Data to examine:
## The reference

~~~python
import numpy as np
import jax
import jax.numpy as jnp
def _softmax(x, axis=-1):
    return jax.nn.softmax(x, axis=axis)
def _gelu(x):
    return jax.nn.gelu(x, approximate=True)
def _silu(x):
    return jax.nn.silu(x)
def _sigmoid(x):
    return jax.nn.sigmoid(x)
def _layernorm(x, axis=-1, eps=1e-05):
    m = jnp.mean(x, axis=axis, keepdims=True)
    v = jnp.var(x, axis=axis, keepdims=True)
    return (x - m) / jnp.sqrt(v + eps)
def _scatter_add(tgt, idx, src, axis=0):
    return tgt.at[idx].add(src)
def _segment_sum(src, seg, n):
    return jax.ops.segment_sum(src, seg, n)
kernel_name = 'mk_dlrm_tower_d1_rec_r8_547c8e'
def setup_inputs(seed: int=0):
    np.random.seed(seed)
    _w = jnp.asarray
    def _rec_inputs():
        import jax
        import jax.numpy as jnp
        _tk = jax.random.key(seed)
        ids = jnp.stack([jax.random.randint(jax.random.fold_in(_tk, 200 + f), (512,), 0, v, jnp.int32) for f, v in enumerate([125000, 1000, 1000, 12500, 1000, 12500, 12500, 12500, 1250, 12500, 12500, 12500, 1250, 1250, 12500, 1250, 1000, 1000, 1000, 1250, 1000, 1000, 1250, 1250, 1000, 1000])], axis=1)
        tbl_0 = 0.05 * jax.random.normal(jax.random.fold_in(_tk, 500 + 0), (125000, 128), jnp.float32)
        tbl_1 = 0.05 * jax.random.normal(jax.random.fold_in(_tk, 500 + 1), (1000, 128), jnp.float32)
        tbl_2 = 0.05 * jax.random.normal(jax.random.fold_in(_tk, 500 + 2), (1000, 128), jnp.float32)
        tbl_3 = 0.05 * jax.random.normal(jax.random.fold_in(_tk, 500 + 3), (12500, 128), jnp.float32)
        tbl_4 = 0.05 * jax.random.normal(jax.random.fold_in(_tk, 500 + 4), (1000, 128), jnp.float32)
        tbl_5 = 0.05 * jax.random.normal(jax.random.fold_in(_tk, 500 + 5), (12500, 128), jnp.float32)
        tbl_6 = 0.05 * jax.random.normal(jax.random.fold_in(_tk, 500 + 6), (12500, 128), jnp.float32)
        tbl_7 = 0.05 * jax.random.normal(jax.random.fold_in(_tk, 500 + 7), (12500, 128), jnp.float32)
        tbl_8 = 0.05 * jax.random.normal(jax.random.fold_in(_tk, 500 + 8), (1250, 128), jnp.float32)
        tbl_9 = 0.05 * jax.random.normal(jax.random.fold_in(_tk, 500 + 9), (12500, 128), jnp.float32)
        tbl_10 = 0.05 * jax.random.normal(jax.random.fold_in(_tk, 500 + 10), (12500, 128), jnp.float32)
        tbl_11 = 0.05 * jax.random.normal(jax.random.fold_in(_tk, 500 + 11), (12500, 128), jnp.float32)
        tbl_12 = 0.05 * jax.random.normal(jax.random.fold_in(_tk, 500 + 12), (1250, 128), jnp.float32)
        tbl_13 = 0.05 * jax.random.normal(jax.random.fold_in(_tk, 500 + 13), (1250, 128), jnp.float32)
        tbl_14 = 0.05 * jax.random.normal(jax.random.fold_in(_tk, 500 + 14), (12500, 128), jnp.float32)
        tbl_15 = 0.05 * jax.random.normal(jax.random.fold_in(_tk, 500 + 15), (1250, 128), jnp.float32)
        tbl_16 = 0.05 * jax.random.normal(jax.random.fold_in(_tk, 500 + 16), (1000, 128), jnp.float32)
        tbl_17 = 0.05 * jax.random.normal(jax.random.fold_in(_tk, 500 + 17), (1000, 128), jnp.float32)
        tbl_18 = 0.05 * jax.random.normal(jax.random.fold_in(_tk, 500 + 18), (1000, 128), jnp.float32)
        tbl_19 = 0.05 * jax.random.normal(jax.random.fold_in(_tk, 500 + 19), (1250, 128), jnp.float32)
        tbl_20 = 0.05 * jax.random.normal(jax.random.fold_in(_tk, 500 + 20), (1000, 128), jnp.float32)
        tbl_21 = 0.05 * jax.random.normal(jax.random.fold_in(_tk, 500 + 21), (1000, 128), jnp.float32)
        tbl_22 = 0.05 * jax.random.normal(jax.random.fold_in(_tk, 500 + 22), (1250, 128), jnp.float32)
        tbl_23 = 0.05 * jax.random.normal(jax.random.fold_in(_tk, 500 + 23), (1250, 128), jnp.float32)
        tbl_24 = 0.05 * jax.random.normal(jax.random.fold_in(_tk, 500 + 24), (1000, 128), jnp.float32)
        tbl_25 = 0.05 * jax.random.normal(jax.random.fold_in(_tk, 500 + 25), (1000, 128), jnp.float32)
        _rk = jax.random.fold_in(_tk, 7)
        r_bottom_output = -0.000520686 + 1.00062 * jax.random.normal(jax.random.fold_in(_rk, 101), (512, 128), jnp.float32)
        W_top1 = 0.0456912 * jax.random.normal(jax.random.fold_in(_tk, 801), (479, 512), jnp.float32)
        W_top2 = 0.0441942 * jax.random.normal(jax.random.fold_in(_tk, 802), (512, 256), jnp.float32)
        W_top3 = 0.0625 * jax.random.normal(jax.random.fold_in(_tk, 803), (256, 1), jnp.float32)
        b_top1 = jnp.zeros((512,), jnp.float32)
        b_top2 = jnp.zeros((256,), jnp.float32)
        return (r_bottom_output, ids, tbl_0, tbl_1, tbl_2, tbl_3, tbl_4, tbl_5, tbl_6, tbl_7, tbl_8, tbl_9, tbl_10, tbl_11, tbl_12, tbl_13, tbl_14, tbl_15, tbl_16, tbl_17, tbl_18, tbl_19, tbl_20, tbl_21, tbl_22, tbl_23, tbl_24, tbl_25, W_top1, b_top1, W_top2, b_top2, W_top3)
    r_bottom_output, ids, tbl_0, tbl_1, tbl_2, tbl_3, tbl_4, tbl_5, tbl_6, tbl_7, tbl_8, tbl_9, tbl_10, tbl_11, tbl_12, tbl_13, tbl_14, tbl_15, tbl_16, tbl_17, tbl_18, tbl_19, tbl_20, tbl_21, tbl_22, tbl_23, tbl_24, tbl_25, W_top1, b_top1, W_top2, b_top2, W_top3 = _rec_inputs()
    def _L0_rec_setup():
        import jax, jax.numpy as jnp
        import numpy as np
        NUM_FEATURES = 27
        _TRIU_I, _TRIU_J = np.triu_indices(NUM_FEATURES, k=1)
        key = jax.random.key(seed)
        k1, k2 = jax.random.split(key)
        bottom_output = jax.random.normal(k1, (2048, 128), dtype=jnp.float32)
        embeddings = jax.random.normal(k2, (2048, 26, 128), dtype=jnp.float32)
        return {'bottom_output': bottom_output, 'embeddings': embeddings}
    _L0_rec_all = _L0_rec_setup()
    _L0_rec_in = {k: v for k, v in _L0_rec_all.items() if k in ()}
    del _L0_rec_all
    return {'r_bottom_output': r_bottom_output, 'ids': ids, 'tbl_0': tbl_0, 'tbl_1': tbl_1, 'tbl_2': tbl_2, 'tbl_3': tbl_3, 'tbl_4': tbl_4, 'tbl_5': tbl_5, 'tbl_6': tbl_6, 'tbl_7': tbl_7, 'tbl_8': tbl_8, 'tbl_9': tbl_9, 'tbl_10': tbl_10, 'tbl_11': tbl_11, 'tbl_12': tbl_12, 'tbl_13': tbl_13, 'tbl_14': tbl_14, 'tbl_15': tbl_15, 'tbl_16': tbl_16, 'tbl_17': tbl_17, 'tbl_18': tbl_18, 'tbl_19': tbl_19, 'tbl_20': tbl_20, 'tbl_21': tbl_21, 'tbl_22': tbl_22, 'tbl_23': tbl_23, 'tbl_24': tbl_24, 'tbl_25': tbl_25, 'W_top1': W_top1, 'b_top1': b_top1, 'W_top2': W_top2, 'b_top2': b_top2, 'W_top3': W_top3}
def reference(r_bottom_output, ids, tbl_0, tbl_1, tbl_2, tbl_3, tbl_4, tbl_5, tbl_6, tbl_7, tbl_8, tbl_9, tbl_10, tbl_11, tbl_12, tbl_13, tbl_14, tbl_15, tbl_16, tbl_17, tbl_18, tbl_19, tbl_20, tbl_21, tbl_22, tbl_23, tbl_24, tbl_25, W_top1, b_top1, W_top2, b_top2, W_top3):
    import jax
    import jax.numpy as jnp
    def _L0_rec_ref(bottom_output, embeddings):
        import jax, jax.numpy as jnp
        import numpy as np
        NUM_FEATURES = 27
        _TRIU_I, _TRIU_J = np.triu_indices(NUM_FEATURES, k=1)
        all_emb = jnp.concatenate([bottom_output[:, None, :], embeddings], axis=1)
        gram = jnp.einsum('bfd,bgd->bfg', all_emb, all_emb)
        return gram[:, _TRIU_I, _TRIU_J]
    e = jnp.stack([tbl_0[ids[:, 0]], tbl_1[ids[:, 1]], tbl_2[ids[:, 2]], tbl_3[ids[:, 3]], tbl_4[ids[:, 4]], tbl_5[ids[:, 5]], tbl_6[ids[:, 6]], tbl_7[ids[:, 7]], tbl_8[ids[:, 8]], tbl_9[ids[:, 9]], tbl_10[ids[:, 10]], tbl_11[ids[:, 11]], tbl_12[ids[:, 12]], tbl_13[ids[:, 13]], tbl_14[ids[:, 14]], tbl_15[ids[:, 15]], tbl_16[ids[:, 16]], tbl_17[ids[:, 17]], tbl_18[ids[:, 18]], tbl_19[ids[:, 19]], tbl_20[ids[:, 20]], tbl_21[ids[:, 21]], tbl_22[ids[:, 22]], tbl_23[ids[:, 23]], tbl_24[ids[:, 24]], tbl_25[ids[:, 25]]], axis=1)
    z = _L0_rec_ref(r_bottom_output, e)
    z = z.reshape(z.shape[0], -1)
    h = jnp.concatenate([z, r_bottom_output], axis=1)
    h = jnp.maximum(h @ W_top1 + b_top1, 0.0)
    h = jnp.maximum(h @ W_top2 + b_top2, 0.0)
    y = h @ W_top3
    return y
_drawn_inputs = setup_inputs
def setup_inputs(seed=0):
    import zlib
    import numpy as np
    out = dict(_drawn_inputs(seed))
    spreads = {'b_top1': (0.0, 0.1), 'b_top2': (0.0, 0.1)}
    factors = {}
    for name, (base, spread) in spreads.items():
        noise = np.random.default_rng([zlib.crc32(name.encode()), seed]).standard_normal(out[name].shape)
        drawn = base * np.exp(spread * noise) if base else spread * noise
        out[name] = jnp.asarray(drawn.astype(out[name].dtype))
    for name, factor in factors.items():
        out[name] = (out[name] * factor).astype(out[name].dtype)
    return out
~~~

Task description:
Each line from the first line of the listing through the line containing "return tgt.at[idx].add(src)" must be set down exactly; no other line belongs in the answer.

Task output:
## The reference

~~~python
import numpy as np
import jax
import jax.numpy as jnp
def _softmax(x, axis=-1):
    return jax.nn.softmax(x, axis=axis)
def _gelu(x):
    return jax.nn.gelu(x, approximate=True)
def _silu(x):
    return jax.nn.silu(x)
def _sigmoid(x):
    return jax.nn.sigmoid(x)
def _layernorm(x, axis=-1, eps=1e-05):
    m = jnp.mean(x, axis=axis, keepdims=True)
    v = jnp.var(x, axis=axis, keepdims=True)
    return (x - m) / jnp.sqrt(v + eps)
def _scatter_add(tgt, idx, src, axis=0):
    return tgt.at[idx].add(src)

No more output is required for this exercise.